Chapitre 10
Sam’ le voyait presque tous les jours maintenant. De plus en plus, la couleur revenait. Elle savait que je savais. Je le sais parce que, souvent, elle détournait la tête quand il lui parlait. Alors, la lumière émanait de l’angle mort, et éclairait le plancher. C’est moi qui avait demandé à Sam’ de courber la tête, le plus possible : voir le plancher ou le trottoir défiler m’était moins douloureux que ces sursauts de caméra qui partaient de tous les côtés. Mais lorsqu’elle regardait le plancher ces fois là, ce n’était pas pour me faire plaisir, c’était pour me mentir. La salope. Comment pouvait-elle s’imaginer que je ne savais pas ? C’était impossible. Elle le faisait parce qu’elle savait que j’aurais voulu voir, le voir, celui qui dégageait toute cette couleur. Lorsqu’elle me regardait désormais j’étais terne, gris, sans vie. Mes traits étaient grossis au charbon de bois. Au fur et à mesure qu’elle se rapprochait de chez nous, les couleurs fuyaient, comme jadis mes pixels. Le vert des arbres se cachait dans l’ombre des réverbères, le bleu du ciel palissait comme un enfant malade.

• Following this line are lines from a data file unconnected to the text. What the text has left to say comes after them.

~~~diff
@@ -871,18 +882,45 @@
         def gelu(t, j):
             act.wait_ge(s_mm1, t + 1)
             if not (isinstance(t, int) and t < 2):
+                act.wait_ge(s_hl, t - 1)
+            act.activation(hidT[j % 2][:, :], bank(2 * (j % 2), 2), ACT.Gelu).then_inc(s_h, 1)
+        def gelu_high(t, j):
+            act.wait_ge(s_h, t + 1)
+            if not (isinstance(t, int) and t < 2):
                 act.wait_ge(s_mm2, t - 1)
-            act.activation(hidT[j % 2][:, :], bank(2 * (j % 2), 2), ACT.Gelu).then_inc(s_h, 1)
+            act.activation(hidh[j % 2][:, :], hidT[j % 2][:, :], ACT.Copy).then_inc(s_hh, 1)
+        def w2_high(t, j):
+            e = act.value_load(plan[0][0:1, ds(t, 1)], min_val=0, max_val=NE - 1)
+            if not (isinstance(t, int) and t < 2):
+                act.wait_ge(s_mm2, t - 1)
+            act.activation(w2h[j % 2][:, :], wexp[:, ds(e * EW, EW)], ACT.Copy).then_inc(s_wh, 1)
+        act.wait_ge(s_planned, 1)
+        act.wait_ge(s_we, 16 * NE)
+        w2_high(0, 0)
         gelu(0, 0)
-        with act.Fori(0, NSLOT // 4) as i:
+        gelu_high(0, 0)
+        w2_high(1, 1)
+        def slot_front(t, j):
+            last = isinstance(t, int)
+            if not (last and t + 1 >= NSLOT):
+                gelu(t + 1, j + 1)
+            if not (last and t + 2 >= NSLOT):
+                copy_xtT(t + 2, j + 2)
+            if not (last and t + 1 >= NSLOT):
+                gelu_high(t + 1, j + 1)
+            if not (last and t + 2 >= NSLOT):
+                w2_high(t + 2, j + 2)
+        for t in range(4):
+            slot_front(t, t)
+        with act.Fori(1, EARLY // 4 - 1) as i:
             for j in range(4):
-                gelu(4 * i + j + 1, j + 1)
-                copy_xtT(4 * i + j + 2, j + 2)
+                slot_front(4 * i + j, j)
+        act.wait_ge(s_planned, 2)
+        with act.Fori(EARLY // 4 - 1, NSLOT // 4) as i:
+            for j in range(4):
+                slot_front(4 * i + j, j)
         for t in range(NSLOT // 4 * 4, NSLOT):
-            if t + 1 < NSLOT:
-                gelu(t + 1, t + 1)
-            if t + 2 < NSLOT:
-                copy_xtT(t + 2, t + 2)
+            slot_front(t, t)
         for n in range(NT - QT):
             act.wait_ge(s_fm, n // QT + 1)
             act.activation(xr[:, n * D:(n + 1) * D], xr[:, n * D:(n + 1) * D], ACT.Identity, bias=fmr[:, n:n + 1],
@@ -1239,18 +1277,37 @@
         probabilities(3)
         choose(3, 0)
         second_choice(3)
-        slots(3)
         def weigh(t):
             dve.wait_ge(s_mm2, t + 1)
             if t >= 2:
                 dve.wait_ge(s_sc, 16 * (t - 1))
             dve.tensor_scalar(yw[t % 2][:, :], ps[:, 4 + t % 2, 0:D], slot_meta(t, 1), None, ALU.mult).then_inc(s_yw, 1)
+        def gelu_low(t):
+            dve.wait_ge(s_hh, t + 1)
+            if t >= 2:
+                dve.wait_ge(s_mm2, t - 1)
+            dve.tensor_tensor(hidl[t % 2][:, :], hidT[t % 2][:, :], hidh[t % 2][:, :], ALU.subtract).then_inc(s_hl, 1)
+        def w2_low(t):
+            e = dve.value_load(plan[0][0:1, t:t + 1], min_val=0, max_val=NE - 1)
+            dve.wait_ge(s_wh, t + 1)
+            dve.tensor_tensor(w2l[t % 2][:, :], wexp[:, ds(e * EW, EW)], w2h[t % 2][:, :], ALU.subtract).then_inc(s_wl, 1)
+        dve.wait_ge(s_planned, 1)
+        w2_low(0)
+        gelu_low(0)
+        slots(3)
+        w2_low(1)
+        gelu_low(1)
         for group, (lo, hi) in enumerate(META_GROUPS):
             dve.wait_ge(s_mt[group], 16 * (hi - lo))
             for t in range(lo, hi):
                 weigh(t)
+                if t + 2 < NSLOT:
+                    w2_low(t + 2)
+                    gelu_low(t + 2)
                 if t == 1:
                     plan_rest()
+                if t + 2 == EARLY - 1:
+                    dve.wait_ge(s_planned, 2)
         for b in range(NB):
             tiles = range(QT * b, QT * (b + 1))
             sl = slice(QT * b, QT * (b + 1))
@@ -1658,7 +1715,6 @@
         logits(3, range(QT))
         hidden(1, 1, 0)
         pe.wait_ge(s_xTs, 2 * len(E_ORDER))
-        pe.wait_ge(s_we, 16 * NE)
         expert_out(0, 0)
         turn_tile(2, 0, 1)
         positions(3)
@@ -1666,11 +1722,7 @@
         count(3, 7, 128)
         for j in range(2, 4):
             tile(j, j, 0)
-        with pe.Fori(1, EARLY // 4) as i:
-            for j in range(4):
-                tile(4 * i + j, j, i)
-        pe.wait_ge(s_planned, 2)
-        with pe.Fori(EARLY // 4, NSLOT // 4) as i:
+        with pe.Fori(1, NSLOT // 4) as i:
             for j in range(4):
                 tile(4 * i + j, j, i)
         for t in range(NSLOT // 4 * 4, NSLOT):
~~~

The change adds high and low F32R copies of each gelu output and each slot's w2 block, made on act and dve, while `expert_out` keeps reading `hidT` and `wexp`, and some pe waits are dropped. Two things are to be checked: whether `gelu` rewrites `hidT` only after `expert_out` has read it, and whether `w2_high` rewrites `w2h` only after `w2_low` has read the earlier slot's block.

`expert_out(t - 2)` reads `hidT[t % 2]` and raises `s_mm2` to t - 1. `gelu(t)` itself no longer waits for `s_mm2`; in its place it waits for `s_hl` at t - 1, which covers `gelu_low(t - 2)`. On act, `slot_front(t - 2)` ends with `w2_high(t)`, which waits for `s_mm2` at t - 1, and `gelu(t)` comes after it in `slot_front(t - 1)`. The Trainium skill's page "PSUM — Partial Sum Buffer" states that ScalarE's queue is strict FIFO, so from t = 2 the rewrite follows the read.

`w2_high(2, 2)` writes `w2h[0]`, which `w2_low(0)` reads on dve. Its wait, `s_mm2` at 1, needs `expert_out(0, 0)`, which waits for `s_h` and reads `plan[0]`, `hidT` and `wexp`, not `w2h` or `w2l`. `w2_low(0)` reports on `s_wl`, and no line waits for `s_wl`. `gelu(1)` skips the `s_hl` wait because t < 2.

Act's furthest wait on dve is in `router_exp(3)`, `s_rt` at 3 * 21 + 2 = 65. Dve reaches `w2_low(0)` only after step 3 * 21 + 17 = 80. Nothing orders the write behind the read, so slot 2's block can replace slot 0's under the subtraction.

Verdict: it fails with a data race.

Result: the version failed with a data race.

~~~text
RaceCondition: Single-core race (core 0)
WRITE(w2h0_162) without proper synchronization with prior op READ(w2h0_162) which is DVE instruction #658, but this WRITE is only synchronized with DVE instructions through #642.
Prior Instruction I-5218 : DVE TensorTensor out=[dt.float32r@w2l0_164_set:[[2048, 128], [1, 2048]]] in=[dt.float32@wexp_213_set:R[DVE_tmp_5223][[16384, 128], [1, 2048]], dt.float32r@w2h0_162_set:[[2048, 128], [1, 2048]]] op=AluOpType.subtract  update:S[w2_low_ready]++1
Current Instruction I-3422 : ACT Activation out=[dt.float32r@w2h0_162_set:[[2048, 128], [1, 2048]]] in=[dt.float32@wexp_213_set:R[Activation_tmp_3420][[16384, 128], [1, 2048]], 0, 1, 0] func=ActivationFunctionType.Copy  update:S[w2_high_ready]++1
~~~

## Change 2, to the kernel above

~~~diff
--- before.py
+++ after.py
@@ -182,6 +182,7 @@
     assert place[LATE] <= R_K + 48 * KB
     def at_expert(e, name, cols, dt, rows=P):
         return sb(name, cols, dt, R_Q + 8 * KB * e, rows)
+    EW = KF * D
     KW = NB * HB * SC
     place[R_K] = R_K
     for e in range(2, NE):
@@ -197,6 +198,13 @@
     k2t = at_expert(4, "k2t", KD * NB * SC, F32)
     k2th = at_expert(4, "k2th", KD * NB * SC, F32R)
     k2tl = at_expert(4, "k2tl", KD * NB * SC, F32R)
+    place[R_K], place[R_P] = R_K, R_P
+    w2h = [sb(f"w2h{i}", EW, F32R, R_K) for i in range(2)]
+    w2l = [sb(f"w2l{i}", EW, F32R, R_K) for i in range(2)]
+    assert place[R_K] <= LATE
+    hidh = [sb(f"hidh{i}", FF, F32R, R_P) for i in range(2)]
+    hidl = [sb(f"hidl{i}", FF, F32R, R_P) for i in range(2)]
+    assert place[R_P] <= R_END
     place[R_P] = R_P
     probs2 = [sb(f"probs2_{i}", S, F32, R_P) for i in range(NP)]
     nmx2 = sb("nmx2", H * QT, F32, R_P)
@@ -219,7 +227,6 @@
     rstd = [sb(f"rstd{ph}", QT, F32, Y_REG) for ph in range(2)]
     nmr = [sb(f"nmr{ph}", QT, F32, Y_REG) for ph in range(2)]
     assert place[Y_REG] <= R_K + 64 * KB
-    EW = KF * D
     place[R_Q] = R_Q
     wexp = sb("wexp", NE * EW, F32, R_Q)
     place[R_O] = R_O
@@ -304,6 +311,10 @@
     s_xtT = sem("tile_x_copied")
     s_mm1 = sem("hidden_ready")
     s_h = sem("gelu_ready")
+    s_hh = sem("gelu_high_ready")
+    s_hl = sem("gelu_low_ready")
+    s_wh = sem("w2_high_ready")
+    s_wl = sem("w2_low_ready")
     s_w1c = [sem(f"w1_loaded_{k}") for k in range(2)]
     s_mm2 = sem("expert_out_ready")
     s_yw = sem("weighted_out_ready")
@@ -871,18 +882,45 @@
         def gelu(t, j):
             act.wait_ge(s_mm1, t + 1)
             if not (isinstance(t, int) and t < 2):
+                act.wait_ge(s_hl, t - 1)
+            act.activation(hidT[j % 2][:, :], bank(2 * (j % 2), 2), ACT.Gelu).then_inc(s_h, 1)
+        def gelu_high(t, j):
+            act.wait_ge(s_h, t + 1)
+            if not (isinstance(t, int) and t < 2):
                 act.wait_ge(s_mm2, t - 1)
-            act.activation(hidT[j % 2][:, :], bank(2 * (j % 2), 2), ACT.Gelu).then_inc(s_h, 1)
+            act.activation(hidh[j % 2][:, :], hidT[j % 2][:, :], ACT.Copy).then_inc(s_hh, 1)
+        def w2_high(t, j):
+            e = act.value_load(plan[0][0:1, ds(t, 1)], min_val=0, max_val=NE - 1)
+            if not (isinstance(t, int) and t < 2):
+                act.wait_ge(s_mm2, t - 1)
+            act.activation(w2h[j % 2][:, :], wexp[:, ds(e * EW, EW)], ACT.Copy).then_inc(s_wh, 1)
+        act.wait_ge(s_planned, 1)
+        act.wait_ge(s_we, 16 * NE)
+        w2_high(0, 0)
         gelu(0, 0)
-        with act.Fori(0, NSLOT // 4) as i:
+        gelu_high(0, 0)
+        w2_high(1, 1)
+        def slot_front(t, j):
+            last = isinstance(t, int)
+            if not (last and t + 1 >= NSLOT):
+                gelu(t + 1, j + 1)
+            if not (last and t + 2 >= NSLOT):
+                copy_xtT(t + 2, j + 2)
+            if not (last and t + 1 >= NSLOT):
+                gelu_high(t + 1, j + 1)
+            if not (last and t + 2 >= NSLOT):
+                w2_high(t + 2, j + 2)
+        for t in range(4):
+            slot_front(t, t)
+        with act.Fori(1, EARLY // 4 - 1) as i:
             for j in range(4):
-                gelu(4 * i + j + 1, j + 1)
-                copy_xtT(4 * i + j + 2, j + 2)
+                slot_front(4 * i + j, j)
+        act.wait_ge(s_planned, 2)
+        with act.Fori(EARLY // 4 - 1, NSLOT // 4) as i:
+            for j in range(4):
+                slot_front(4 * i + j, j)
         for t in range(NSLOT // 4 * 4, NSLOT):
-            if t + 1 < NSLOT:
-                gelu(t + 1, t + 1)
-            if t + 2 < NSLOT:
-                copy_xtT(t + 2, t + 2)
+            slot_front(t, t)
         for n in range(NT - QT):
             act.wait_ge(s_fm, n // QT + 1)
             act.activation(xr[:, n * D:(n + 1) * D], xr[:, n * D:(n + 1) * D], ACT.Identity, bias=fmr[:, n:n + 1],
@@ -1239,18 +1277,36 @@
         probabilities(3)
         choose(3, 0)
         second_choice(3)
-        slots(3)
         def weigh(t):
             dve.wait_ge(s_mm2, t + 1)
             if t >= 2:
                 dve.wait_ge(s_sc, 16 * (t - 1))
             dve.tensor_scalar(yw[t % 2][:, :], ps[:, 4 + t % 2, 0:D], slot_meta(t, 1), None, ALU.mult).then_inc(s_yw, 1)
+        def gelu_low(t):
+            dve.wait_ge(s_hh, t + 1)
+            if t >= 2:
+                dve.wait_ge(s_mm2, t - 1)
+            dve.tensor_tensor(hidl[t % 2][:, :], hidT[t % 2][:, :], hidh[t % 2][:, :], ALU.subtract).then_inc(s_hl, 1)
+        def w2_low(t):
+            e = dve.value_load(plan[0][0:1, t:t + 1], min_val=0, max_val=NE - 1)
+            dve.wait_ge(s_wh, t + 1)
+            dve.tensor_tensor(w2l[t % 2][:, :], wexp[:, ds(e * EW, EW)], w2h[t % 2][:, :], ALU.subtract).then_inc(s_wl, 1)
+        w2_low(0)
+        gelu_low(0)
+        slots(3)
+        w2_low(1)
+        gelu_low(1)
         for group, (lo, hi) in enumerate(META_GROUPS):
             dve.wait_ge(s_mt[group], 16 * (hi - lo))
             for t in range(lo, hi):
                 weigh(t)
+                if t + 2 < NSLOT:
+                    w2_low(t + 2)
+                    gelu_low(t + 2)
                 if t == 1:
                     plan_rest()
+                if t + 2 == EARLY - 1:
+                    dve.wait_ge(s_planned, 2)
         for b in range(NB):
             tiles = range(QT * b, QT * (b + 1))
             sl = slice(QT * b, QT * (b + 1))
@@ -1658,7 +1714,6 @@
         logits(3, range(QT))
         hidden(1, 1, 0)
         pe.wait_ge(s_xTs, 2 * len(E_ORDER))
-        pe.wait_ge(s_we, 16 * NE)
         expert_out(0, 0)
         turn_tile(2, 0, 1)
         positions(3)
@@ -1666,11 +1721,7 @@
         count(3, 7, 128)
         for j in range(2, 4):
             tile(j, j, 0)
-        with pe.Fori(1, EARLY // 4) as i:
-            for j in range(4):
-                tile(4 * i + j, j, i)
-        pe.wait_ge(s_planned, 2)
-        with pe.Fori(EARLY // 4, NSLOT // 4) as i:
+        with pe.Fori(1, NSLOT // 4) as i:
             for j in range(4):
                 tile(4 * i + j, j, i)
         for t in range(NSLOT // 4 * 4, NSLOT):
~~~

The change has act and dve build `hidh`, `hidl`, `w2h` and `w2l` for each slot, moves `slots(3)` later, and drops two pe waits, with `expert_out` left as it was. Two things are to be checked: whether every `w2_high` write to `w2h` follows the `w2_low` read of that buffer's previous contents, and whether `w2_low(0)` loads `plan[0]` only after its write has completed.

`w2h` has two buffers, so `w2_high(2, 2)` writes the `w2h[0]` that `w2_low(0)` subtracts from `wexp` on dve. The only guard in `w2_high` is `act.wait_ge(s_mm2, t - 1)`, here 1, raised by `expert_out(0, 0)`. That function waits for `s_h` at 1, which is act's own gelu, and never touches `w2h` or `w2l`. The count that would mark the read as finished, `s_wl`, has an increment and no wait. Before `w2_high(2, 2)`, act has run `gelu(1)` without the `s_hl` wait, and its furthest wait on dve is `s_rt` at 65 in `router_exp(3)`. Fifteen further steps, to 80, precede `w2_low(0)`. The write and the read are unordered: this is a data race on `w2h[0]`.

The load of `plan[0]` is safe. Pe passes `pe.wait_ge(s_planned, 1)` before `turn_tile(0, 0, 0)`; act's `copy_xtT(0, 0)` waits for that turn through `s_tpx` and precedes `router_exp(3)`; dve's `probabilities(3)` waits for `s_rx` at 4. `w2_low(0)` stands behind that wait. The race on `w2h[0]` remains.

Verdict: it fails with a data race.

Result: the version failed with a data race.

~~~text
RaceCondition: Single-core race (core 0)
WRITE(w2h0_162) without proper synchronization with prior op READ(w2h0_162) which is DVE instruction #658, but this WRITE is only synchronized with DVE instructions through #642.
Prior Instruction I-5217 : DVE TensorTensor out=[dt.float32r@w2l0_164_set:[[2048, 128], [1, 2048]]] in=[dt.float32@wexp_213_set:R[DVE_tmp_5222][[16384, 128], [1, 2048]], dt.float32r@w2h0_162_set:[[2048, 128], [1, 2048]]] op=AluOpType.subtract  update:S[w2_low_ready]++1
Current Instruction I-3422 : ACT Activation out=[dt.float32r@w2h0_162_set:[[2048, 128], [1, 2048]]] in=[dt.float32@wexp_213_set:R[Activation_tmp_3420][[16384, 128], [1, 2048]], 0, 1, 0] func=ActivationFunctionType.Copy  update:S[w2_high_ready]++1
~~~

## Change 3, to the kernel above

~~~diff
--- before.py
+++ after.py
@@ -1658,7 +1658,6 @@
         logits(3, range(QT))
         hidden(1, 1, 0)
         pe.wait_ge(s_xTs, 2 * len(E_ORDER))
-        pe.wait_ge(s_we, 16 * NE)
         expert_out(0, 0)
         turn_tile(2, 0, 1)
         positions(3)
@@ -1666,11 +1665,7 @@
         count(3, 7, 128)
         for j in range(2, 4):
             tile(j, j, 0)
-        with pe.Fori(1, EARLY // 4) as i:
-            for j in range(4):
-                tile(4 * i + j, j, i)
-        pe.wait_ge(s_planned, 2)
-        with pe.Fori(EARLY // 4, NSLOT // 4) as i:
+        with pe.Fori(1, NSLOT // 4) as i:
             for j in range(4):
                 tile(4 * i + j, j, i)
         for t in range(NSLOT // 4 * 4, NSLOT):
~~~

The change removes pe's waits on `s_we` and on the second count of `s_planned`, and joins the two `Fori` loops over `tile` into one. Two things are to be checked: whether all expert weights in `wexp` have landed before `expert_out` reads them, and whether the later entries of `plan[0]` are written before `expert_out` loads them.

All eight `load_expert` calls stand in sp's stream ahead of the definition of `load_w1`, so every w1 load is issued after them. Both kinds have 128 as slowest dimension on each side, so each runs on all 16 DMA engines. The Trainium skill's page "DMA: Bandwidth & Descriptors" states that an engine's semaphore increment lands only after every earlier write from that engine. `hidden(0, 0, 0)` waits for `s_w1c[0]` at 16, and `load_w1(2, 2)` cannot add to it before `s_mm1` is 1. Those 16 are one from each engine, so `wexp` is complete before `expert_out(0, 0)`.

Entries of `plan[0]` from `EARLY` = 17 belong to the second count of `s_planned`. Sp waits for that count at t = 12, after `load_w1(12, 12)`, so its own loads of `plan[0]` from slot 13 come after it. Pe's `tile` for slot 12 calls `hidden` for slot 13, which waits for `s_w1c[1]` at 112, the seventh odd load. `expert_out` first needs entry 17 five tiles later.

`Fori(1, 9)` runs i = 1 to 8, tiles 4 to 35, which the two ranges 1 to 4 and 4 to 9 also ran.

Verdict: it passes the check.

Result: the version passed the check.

Ce soir quand elle est rentrée, elle m’a regardé dans les yeux, ça m’a dégouté. J’étais hideux. En me voyant en face de moi, j’avais l’impression de parler à une sorte de vampire couvert de moisissure. Ce ne pouvait pas être la réalité. De nouveau, elle me mentait avec ses yeux. Ca m’a énervé. Mais je m’en voulais autant qu’à elle. J’ai frappé mon image. L’image a remué dans tous les sens, tangué, vibré, elle n’arrêtait pas de bouger. Soudain, elle a radicalement blanchi en retrouvant un peu de fixité. Un rideau de couleur rouge m’a recouvert. J’avais toujours cette même apparence hideuse, ni honte ni regret dans mes yeux morts. Alors j’ai encore frappé, frappé, mais cette image ne m’a plus quittée.